(Stored data entries)

■ ■ ■

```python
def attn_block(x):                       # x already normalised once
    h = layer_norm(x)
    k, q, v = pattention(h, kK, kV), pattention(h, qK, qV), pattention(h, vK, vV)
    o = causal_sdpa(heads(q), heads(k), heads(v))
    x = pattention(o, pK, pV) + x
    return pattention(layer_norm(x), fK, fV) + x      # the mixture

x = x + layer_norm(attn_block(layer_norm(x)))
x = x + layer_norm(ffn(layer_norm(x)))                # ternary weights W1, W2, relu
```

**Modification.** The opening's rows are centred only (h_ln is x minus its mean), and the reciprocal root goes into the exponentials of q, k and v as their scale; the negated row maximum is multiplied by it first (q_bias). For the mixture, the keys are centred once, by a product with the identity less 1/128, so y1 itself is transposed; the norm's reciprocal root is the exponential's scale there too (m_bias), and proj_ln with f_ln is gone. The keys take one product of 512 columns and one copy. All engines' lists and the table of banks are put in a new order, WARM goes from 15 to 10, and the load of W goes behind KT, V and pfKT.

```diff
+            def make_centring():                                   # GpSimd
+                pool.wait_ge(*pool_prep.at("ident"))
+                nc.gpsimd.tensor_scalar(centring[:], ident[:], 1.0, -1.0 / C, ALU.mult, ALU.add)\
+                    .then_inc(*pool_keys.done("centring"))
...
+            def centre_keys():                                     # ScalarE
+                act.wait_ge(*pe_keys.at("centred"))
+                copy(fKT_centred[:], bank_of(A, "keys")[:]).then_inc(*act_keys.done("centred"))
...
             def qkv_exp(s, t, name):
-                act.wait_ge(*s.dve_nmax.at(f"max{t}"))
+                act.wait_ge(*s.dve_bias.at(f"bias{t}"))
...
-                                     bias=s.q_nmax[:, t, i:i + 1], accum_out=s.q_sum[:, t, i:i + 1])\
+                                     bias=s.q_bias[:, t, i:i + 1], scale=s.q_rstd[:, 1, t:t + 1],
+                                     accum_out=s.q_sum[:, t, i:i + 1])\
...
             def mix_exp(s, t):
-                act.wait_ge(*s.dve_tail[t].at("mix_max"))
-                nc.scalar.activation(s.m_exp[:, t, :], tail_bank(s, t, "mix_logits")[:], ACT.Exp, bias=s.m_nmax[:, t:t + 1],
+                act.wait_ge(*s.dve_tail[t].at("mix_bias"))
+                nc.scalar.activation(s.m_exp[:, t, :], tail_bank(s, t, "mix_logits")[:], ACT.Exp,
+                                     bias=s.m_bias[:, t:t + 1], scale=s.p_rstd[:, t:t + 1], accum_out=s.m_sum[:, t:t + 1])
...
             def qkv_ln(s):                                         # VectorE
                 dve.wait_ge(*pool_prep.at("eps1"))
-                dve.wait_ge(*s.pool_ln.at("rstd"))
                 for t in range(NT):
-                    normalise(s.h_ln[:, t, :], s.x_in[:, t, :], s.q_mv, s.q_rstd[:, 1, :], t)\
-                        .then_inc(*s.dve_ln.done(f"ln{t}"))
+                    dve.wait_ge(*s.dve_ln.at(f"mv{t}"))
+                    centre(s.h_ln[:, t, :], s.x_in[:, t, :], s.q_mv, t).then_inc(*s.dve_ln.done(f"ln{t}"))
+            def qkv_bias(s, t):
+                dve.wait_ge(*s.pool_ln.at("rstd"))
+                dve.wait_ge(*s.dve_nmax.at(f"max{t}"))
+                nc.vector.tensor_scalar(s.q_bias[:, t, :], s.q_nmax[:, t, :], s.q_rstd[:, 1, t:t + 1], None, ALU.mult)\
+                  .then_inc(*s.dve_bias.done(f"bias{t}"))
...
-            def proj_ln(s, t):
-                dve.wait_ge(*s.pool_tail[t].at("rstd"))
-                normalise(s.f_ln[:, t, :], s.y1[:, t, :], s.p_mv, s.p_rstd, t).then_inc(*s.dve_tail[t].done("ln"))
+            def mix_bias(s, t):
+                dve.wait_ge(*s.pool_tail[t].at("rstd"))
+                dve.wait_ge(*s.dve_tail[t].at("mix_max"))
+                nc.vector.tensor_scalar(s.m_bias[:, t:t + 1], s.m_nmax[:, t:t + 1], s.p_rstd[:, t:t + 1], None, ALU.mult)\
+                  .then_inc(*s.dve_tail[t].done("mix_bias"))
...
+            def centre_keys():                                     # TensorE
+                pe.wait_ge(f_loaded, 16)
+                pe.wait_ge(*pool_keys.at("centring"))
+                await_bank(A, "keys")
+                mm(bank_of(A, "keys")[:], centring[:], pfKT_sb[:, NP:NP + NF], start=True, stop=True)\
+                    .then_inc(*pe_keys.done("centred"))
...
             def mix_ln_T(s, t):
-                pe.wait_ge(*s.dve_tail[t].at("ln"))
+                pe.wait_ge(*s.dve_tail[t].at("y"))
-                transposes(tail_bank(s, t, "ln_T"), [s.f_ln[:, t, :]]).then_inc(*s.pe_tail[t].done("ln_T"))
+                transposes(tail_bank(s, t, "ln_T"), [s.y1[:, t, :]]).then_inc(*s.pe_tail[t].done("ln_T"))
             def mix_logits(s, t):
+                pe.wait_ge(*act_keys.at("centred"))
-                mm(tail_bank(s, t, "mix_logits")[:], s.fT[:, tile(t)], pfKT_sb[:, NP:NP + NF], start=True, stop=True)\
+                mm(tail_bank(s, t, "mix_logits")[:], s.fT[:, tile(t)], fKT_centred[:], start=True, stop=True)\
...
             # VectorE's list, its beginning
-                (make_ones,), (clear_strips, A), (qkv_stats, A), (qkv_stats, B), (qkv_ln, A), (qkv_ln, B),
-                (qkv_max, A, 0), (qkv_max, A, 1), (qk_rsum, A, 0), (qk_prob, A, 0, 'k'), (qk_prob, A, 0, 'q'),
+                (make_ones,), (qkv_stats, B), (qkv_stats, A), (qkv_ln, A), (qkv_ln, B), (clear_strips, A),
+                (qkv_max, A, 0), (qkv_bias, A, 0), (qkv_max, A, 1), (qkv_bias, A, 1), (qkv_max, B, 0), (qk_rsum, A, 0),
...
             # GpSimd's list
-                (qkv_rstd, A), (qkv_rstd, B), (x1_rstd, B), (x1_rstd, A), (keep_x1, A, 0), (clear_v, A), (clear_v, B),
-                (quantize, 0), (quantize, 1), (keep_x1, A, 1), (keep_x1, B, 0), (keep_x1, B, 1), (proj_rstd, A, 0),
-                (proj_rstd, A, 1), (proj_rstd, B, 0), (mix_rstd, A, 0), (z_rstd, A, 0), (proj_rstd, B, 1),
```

■ ■ ■

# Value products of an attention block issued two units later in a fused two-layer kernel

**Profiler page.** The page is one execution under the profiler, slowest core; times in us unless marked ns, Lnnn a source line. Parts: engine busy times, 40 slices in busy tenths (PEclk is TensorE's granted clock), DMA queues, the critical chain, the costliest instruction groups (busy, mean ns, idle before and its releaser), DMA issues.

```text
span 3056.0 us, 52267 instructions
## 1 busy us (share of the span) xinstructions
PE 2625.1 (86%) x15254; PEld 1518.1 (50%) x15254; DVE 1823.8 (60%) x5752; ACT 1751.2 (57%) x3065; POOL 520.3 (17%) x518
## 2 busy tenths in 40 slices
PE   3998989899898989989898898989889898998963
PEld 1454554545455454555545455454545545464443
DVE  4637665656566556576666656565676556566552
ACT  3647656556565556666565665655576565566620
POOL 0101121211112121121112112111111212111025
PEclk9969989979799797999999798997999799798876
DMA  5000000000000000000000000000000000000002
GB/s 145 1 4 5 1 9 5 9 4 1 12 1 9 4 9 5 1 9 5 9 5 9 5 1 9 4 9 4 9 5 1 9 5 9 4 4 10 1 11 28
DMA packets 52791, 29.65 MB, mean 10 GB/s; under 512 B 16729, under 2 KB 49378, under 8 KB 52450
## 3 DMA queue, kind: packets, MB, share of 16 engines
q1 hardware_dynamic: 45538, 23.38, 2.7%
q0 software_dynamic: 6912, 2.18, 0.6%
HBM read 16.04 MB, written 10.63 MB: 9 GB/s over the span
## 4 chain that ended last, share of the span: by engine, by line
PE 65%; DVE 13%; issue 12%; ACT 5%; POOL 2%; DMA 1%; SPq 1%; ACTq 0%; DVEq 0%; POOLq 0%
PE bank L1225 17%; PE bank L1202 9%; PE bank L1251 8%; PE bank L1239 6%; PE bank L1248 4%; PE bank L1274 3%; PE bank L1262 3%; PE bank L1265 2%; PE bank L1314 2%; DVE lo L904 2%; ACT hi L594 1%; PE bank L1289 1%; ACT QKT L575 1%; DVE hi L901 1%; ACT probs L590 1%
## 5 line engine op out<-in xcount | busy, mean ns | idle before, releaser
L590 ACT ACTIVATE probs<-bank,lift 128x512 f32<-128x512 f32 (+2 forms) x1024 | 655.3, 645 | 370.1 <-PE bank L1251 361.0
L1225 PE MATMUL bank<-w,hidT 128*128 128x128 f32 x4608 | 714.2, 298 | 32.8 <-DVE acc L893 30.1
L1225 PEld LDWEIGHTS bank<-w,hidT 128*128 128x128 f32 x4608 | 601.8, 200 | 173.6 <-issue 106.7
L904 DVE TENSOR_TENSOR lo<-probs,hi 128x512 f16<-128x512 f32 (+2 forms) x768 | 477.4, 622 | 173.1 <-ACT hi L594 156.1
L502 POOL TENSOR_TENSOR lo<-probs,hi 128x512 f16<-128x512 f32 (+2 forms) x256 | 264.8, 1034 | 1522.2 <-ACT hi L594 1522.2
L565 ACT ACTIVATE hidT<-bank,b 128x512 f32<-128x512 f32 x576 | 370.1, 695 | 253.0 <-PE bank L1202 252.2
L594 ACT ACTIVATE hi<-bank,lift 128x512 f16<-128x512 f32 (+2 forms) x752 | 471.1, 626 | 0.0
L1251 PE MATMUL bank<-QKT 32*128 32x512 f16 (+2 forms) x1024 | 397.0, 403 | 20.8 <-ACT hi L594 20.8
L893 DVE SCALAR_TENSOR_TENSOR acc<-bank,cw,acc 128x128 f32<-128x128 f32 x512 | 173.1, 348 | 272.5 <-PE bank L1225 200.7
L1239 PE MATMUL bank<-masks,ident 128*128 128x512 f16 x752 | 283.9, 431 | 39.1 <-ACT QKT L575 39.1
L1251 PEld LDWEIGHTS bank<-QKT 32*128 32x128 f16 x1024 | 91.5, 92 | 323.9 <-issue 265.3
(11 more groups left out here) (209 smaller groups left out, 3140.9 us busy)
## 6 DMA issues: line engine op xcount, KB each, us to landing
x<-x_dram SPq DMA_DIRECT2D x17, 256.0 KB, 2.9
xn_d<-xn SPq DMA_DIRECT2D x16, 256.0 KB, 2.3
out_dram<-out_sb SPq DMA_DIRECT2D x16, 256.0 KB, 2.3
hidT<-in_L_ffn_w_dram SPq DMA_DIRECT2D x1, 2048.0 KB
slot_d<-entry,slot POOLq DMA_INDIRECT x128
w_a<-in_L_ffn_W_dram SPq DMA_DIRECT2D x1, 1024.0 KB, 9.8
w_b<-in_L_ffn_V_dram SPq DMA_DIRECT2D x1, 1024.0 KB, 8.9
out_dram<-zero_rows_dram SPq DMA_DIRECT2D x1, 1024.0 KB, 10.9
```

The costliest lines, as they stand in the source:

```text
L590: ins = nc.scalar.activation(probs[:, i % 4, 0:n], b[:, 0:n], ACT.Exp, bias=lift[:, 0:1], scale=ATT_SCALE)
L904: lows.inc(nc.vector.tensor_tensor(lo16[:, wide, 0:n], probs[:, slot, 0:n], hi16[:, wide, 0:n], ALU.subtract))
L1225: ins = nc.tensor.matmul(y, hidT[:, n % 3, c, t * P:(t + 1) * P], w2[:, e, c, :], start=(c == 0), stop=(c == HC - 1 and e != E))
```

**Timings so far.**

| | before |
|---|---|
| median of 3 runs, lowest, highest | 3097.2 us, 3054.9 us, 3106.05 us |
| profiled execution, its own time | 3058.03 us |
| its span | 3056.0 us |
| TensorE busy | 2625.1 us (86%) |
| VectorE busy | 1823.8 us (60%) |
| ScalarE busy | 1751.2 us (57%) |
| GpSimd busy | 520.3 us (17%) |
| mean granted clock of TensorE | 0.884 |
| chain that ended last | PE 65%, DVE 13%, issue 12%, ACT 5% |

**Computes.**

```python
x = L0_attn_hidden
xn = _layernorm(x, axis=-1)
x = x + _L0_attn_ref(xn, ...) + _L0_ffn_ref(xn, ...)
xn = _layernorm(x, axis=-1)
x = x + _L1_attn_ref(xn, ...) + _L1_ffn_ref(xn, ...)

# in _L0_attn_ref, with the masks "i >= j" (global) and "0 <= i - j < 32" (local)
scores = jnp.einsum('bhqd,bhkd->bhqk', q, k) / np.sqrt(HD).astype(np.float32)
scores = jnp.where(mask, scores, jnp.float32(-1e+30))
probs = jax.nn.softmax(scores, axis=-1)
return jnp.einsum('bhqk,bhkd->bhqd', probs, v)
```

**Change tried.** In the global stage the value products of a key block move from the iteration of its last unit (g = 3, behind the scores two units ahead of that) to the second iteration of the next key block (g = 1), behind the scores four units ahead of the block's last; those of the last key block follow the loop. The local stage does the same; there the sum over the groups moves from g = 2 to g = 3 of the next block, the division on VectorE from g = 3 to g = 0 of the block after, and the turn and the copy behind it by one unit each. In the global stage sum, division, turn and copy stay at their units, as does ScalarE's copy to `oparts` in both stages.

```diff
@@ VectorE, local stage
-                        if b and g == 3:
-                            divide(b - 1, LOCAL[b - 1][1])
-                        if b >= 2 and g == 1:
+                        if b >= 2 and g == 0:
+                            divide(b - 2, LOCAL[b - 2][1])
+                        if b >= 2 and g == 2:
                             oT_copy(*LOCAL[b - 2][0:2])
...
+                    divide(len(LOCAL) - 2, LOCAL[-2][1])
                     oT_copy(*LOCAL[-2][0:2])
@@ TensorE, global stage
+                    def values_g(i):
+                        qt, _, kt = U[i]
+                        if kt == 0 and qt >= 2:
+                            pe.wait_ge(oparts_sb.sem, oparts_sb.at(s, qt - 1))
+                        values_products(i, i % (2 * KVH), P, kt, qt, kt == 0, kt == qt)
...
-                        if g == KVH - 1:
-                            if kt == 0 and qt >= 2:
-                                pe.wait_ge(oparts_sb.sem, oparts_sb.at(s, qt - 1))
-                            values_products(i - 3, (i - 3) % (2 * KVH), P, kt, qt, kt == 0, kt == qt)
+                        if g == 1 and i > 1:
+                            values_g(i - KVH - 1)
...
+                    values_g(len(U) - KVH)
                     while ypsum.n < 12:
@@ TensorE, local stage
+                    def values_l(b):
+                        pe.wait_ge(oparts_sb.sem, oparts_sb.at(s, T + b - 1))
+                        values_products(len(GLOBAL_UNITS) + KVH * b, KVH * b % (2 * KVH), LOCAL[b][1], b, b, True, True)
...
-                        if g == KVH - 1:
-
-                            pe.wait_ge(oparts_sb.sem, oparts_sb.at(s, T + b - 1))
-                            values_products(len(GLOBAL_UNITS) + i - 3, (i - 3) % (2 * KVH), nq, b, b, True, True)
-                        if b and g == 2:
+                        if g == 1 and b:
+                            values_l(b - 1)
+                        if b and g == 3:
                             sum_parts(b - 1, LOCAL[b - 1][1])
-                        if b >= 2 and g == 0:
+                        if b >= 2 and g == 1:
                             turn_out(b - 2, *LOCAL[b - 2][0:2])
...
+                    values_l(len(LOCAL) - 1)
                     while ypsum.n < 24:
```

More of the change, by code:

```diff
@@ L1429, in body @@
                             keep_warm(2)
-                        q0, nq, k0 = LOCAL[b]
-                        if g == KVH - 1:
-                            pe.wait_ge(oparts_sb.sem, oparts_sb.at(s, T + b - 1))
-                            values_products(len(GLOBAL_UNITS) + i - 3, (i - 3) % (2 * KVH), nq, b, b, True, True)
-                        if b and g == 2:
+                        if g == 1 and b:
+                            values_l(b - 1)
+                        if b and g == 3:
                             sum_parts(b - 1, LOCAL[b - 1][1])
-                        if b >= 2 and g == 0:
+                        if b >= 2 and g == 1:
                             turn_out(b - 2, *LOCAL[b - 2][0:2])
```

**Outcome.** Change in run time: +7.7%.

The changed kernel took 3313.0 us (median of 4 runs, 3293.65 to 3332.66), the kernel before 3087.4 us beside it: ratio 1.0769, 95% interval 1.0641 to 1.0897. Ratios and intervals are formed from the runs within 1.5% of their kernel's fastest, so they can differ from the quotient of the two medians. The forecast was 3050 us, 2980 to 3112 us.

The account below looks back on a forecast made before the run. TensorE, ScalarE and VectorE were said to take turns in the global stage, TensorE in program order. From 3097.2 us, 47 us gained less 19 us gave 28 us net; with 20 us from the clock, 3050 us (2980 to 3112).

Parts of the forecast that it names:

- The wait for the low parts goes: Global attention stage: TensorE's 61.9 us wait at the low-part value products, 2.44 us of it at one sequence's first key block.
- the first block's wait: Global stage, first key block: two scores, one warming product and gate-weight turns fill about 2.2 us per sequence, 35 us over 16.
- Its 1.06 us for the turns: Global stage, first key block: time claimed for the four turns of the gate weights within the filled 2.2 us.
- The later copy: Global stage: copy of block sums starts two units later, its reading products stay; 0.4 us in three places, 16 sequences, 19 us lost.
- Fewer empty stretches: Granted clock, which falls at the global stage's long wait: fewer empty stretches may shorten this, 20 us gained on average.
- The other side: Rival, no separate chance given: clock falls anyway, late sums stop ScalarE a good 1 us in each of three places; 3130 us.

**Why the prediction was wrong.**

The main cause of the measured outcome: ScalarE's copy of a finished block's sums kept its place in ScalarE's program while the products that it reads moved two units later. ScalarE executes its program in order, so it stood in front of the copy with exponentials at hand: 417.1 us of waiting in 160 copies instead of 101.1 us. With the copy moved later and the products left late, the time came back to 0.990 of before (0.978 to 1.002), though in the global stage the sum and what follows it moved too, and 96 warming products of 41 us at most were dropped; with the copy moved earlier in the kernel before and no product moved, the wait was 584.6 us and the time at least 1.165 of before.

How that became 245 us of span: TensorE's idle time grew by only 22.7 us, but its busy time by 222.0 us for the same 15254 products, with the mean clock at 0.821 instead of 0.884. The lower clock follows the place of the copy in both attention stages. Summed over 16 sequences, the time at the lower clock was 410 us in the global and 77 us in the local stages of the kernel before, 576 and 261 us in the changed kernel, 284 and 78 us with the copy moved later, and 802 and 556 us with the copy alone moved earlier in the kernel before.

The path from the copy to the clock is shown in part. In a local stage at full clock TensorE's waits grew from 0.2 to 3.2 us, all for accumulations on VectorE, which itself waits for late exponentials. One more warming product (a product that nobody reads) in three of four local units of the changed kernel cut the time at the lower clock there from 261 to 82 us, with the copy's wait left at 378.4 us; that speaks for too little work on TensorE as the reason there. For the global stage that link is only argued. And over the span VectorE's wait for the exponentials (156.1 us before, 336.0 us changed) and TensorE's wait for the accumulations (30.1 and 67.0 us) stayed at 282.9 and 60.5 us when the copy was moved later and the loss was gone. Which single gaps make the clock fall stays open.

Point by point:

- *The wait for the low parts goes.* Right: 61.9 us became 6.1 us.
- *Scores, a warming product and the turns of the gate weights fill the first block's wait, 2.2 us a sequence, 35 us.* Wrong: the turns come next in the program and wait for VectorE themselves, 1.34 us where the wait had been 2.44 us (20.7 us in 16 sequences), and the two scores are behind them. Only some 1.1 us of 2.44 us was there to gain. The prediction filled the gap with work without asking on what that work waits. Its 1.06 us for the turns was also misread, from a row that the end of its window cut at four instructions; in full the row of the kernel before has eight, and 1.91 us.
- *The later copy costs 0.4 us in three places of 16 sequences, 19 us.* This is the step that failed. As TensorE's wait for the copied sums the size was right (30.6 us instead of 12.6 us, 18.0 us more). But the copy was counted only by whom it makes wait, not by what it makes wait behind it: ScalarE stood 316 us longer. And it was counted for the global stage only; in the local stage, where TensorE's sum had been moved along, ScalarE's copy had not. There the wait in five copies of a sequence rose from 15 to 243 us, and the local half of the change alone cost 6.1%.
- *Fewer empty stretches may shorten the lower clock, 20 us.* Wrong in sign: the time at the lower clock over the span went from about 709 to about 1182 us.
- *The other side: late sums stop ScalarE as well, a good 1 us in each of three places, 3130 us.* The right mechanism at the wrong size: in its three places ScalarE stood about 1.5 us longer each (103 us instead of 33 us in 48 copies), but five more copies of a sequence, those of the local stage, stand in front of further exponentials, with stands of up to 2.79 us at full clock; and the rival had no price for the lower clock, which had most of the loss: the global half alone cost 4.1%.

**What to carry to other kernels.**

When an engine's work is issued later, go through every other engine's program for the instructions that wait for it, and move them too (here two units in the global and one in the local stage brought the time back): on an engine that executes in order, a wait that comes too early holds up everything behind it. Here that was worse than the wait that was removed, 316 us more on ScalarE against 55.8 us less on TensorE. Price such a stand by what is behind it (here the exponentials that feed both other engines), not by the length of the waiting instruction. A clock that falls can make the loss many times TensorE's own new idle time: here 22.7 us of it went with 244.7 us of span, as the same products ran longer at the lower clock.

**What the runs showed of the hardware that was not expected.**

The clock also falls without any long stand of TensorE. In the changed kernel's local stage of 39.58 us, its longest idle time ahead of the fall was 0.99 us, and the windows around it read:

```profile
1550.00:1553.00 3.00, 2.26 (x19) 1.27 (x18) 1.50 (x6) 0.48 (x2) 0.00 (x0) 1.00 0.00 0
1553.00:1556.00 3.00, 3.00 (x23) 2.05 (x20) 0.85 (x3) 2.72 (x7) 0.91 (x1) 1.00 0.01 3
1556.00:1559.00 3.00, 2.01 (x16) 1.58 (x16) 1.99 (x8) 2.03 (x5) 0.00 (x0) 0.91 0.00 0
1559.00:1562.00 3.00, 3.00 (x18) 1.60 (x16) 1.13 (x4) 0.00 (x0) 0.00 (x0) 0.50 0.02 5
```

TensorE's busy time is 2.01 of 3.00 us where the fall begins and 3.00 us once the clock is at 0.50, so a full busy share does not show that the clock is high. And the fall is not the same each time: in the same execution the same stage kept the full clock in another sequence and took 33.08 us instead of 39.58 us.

■ ■ ■

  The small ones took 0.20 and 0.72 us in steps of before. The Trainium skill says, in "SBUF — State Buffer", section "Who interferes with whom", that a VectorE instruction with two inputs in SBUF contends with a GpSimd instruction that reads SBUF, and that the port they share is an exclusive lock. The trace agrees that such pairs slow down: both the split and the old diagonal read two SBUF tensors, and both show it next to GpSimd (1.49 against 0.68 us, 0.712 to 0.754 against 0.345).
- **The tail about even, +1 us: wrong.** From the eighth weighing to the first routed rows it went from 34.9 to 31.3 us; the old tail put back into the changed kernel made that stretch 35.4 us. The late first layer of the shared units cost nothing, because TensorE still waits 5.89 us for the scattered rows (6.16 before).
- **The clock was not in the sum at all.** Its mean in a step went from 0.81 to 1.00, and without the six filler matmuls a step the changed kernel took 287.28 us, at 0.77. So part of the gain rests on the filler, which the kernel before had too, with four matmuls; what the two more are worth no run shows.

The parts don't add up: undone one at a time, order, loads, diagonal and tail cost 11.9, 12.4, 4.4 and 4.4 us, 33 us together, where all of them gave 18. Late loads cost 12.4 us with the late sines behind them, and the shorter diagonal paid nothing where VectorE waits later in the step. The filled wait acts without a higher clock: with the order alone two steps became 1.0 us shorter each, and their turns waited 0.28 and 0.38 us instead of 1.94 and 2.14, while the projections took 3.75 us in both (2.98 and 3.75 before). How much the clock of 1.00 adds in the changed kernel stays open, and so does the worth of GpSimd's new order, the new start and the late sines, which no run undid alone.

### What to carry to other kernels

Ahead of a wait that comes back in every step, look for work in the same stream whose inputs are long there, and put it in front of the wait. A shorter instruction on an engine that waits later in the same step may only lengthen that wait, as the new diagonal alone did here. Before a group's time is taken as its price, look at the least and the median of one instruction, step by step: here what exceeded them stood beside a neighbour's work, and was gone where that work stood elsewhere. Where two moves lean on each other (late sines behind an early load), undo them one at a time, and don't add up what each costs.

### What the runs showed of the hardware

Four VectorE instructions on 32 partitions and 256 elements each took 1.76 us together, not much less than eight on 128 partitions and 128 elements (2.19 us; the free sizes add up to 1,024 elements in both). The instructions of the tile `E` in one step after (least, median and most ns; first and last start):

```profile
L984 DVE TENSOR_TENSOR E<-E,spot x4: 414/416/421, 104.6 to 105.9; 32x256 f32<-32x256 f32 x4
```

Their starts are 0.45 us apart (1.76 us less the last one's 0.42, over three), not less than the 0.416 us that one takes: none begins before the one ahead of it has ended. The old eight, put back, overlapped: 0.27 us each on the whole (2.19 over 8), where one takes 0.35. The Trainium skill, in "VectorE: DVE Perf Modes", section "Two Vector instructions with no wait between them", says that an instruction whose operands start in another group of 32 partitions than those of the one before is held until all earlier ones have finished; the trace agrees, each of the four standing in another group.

■ ■ ■

*EXERCISE DIRECTIONS*: Show the lines of the records that contain the word "activation".

*ANSWER FOR THE TASK*:
-                nc.scalar.activation(s.m_exp[:, t, :], tail_bank(s, t, "mix_logits")[:], ACT.Exp, bias=s.m_nmax[:, t:t + 1],
+                nc.scalar.activation(s.m_exp[:, t, :], tail_bank(s, t, "mix_logits")[:], ACT.Exp,
L590: ins = nc.scalar.activation(probs[:, i % 4, 0:n], b[:, 0:n], ACT.Exp, bias=lift[:, 0:1], scale=ATT_SCALE)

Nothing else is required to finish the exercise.